* **GIVEN DATA**
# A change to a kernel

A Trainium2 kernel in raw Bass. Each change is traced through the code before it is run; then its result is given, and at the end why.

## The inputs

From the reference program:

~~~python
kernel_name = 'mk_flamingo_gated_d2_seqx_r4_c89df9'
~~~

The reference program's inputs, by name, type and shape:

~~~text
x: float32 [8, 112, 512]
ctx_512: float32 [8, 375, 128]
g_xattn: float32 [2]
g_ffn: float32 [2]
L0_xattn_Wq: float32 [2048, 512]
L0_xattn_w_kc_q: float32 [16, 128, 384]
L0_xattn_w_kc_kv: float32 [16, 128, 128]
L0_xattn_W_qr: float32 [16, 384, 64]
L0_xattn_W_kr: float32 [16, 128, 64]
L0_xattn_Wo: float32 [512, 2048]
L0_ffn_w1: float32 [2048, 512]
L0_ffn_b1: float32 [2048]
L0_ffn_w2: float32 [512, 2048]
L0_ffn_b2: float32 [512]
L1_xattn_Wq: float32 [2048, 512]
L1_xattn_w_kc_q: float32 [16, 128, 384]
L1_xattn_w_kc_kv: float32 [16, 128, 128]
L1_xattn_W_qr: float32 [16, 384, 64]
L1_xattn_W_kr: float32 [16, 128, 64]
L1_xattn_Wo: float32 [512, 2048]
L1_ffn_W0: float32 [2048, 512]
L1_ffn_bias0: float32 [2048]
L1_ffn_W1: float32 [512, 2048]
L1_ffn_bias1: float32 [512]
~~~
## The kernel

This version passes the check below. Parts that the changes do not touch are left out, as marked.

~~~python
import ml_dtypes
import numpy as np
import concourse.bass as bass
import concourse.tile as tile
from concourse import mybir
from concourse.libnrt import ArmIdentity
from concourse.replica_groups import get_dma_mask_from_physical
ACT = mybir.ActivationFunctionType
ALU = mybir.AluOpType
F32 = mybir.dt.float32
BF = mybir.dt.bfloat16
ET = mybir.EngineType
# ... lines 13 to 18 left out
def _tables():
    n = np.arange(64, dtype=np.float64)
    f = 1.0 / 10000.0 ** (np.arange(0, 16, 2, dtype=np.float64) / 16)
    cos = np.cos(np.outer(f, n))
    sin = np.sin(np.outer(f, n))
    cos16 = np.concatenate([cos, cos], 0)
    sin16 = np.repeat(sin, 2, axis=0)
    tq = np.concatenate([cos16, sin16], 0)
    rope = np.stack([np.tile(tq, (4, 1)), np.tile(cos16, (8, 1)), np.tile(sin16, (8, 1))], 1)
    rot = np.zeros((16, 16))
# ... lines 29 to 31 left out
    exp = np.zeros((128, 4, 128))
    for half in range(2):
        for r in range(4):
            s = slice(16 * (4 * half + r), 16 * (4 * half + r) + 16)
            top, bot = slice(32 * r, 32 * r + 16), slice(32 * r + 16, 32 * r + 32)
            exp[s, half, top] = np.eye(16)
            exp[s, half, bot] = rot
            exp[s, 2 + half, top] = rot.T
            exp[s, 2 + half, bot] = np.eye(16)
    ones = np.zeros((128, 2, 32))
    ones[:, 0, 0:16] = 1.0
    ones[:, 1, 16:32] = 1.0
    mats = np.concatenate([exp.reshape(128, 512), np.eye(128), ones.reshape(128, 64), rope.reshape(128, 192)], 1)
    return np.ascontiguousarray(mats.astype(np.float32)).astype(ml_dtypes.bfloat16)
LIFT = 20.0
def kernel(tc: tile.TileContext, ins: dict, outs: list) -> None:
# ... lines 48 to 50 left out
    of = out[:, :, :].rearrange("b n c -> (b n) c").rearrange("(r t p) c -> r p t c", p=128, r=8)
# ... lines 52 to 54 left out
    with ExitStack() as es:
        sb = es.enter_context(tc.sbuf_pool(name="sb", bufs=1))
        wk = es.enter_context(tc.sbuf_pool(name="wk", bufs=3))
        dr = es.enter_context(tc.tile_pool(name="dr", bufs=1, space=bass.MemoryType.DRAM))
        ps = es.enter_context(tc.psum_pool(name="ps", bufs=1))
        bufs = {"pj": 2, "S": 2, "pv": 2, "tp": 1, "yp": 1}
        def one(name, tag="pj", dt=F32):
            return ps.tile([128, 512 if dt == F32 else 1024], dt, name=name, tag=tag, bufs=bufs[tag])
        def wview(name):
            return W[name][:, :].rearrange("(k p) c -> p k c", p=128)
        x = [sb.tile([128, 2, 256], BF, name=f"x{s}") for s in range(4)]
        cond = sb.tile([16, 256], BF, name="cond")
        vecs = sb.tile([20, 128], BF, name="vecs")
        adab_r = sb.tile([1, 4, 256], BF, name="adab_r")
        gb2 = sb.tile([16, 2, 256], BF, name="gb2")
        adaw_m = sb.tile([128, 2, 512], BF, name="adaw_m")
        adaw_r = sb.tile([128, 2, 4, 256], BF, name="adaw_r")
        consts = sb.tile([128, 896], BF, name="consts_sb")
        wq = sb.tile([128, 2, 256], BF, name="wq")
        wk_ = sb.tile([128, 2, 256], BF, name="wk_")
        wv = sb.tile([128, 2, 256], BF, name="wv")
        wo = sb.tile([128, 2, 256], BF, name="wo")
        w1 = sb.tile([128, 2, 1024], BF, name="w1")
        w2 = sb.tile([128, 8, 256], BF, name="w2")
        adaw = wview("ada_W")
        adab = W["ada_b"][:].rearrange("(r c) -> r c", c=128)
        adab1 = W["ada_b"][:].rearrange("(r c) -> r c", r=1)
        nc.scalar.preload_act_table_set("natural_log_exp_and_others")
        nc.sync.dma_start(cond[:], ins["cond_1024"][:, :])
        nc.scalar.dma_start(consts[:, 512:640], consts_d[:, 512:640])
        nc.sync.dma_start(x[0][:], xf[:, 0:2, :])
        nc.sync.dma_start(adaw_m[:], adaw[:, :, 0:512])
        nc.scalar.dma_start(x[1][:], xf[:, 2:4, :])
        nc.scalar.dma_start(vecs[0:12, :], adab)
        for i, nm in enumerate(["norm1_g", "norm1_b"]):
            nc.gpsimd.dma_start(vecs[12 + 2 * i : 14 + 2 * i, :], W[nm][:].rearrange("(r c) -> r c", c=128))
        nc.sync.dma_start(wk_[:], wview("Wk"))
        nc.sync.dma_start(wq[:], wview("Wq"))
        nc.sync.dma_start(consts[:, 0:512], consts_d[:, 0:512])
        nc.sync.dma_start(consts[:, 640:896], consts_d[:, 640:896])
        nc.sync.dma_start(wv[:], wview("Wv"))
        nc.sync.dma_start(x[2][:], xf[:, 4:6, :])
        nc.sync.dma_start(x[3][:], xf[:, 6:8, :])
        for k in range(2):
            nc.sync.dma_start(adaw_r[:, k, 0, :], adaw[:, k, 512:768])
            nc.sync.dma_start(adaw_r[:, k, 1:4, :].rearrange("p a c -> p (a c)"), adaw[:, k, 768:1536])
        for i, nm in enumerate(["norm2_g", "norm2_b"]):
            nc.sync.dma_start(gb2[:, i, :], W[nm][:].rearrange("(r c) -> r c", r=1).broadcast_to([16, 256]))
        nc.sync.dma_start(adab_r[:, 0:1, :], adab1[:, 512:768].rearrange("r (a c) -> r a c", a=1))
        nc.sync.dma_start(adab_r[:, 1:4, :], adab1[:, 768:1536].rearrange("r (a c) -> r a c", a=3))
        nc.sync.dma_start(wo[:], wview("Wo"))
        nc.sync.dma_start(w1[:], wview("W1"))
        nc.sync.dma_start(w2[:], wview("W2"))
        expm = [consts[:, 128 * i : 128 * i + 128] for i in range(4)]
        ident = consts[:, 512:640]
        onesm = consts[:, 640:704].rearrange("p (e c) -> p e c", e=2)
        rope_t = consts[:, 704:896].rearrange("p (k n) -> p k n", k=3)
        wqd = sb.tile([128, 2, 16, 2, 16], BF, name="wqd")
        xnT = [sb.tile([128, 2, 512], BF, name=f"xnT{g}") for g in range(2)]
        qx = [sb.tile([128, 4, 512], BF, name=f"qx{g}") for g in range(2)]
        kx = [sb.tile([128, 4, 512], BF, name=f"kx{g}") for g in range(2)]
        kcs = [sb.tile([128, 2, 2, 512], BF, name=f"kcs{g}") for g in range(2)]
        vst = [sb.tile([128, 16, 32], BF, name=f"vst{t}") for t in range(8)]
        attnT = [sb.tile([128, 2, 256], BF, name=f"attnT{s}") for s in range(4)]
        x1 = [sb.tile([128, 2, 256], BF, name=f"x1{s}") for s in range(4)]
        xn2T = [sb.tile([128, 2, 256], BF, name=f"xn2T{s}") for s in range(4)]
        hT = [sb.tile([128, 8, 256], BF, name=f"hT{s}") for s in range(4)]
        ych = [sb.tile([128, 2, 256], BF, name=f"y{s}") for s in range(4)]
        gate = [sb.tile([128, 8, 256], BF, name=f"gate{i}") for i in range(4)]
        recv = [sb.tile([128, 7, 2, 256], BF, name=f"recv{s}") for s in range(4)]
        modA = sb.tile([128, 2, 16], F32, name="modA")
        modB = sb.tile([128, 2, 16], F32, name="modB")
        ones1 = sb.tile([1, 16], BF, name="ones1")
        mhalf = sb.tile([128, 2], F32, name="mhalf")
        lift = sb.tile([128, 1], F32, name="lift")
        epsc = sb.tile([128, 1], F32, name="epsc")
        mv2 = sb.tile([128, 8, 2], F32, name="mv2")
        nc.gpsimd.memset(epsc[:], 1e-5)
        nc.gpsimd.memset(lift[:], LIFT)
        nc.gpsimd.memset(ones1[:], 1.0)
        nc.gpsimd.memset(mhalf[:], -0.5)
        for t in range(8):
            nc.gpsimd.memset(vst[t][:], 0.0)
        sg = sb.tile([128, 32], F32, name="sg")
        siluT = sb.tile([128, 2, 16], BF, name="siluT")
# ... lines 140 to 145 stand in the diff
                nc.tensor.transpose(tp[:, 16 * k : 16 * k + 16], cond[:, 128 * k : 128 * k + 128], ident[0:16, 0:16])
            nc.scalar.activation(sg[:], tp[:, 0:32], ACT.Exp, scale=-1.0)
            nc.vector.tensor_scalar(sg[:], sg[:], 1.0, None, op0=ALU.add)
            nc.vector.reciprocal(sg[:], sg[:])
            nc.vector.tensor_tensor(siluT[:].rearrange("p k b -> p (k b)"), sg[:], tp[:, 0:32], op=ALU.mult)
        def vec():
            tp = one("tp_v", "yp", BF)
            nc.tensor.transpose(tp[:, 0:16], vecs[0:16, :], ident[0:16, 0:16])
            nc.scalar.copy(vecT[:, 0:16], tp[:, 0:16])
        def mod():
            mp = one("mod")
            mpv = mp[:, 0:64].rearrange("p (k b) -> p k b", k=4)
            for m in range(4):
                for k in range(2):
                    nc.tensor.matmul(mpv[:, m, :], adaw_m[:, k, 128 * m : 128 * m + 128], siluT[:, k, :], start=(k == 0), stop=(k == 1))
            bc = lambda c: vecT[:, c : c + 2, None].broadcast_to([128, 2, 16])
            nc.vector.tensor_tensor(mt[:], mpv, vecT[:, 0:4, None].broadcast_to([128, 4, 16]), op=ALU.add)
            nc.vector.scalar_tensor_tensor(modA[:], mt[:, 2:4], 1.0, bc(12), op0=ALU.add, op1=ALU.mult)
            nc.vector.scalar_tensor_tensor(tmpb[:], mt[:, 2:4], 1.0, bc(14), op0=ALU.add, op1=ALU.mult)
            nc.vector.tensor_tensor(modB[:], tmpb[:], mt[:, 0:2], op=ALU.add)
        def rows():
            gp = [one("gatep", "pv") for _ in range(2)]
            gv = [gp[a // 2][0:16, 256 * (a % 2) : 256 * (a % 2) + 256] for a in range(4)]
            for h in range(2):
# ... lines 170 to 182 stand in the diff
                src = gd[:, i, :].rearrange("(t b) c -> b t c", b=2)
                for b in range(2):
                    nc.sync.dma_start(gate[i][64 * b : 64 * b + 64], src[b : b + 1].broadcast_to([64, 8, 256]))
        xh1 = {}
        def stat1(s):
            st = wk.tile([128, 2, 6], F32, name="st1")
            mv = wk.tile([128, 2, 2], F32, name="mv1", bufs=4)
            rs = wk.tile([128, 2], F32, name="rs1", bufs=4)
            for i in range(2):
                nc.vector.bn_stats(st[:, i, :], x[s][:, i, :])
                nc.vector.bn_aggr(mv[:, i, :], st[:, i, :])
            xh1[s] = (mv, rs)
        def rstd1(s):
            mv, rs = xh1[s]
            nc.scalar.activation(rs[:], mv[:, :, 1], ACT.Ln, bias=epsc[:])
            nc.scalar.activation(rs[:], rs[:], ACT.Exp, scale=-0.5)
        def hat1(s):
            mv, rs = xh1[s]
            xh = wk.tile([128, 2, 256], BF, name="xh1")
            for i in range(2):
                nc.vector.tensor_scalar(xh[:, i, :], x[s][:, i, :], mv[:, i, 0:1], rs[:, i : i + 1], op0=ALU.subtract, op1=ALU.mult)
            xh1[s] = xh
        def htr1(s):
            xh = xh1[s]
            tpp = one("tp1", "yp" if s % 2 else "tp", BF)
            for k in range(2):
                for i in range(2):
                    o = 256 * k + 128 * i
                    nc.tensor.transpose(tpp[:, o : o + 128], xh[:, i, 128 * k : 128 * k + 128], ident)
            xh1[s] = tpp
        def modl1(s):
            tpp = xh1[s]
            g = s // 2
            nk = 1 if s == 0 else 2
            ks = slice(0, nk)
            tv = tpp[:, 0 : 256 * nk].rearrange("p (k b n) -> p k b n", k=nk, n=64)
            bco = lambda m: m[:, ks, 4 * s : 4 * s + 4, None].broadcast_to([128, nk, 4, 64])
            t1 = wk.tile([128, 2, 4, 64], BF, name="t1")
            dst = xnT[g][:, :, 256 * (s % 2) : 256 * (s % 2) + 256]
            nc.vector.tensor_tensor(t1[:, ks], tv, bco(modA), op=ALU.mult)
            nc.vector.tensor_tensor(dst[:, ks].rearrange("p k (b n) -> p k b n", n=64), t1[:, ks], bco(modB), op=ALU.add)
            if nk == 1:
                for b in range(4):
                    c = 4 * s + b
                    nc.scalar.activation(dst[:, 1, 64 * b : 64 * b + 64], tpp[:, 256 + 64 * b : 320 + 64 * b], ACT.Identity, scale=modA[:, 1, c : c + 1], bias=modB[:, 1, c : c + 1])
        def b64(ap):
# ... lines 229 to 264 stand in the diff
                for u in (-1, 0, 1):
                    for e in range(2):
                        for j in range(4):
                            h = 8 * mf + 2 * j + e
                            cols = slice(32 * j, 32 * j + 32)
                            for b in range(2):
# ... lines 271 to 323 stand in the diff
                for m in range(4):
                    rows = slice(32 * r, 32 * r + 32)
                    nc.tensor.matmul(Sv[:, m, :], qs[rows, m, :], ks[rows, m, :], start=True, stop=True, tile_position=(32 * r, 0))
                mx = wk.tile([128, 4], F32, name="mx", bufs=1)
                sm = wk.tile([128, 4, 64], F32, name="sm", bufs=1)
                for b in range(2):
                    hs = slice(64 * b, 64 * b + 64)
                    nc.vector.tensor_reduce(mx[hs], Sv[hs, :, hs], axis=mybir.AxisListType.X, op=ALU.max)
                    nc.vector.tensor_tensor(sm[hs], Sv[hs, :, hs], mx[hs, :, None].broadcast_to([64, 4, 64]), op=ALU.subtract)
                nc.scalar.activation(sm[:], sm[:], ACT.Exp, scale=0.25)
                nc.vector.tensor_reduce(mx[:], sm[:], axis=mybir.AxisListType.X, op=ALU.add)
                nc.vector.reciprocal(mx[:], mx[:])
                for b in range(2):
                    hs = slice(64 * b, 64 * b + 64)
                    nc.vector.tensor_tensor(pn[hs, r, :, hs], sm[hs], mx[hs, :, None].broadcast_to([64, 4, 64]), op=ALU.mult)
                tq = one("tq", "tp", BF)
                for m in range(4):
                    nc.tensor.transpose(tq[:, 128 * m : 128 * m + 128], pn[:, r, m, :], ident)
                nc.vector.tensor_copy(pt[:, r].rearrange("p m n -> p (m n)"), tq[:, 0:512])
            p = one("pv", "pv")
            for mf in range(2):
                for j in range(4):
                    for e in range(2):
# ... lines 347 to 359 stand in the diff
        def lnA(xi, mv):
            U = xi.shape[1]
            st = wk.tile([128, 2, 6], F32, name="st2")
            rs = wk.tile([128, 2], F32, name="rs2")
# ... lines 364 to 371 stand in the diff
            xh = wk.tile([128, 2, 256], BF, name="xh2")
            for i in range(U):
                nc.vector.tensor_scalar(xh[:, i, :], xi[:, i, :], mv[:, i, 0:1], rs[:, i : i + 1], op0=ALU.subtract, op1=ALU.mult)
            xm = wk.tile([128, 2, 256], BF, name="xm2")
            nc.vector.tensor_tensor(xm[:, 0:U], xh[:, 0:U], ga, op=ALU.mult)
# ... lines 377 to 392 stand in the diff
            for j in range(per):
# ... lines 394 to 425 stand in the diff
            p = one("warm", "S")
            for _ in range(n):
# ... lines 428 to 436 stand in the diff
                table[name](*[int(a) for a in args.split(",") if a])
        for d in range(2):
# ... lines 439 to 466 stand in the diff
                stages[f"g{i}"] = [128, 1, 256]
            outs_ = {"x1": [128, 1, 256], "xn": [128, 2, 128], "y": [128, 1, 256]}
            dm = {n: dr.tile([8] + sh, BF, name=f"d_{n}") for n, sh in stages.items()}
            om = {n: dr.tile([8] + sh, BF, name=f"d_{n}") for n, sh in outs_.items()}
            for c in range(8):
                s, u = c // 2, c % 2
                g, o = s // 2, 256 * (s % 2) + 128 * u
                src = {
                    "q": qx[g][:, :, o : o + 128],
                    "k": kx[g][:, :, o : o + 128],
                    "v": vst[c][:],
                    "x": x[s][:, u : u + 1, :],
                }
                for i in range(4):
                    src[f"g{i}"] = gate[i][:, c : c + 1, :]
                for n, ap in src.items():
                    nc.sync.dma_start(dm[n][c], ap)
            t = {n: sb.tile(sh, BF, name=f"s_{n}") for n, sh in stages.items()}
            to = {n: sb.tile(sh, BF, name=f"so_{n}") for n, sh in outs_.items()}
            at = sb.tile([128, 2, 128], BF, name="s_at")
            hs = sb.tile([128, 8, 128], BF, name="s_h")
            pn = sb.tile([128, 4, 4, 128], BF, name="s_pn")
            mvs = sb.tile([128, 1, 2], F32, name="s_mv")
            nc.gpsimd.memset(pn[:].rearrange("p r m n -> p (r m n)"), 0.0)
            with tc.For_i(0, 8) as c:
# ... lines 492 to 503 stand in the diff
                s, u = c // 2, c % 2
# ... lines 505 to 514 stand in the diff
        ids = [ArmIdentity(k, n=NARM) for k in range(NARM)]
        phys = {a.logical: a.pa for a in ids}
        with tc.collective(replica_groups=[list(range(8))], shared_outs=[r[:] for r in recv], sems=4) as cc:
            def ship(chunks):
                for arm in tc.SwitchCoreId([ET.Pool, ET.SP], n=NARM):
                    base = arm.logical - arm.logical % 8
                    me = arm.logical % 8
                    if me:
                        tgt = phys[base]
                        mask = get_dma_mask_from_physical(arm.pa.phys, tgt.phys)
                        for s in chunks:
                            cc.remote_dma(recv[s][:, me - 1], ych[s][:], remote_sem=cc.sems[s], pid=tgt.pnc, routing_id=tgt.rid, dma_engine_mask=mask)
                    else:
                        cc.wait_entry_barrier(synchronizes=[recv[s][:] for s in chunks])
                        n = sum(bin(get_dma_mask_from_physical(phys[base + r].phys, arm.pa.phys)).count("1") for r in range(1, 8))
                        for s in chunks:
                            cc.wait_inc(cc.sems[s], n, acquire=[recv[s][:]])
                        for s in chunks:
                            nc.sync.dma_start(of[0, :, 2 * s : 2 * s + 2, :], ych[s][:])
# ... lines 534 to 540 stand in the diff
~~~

* **WORK TASK**
Lines holding the word "axis" are the answer; copy each one from the records above.

* **RESPONSE AREA**
    sin16 = np.repeat(sin, 2, axis=0)
                    nc.vector.tensor_reduce(mx[hs], Sv[hs, :, hs], axis=mybir.AxisListType.X, op=ALU.max)
                nc.vector.tensor_reduce(mx[:], sm[:], axis=mybir.AxisListType.X, op=ALU.add)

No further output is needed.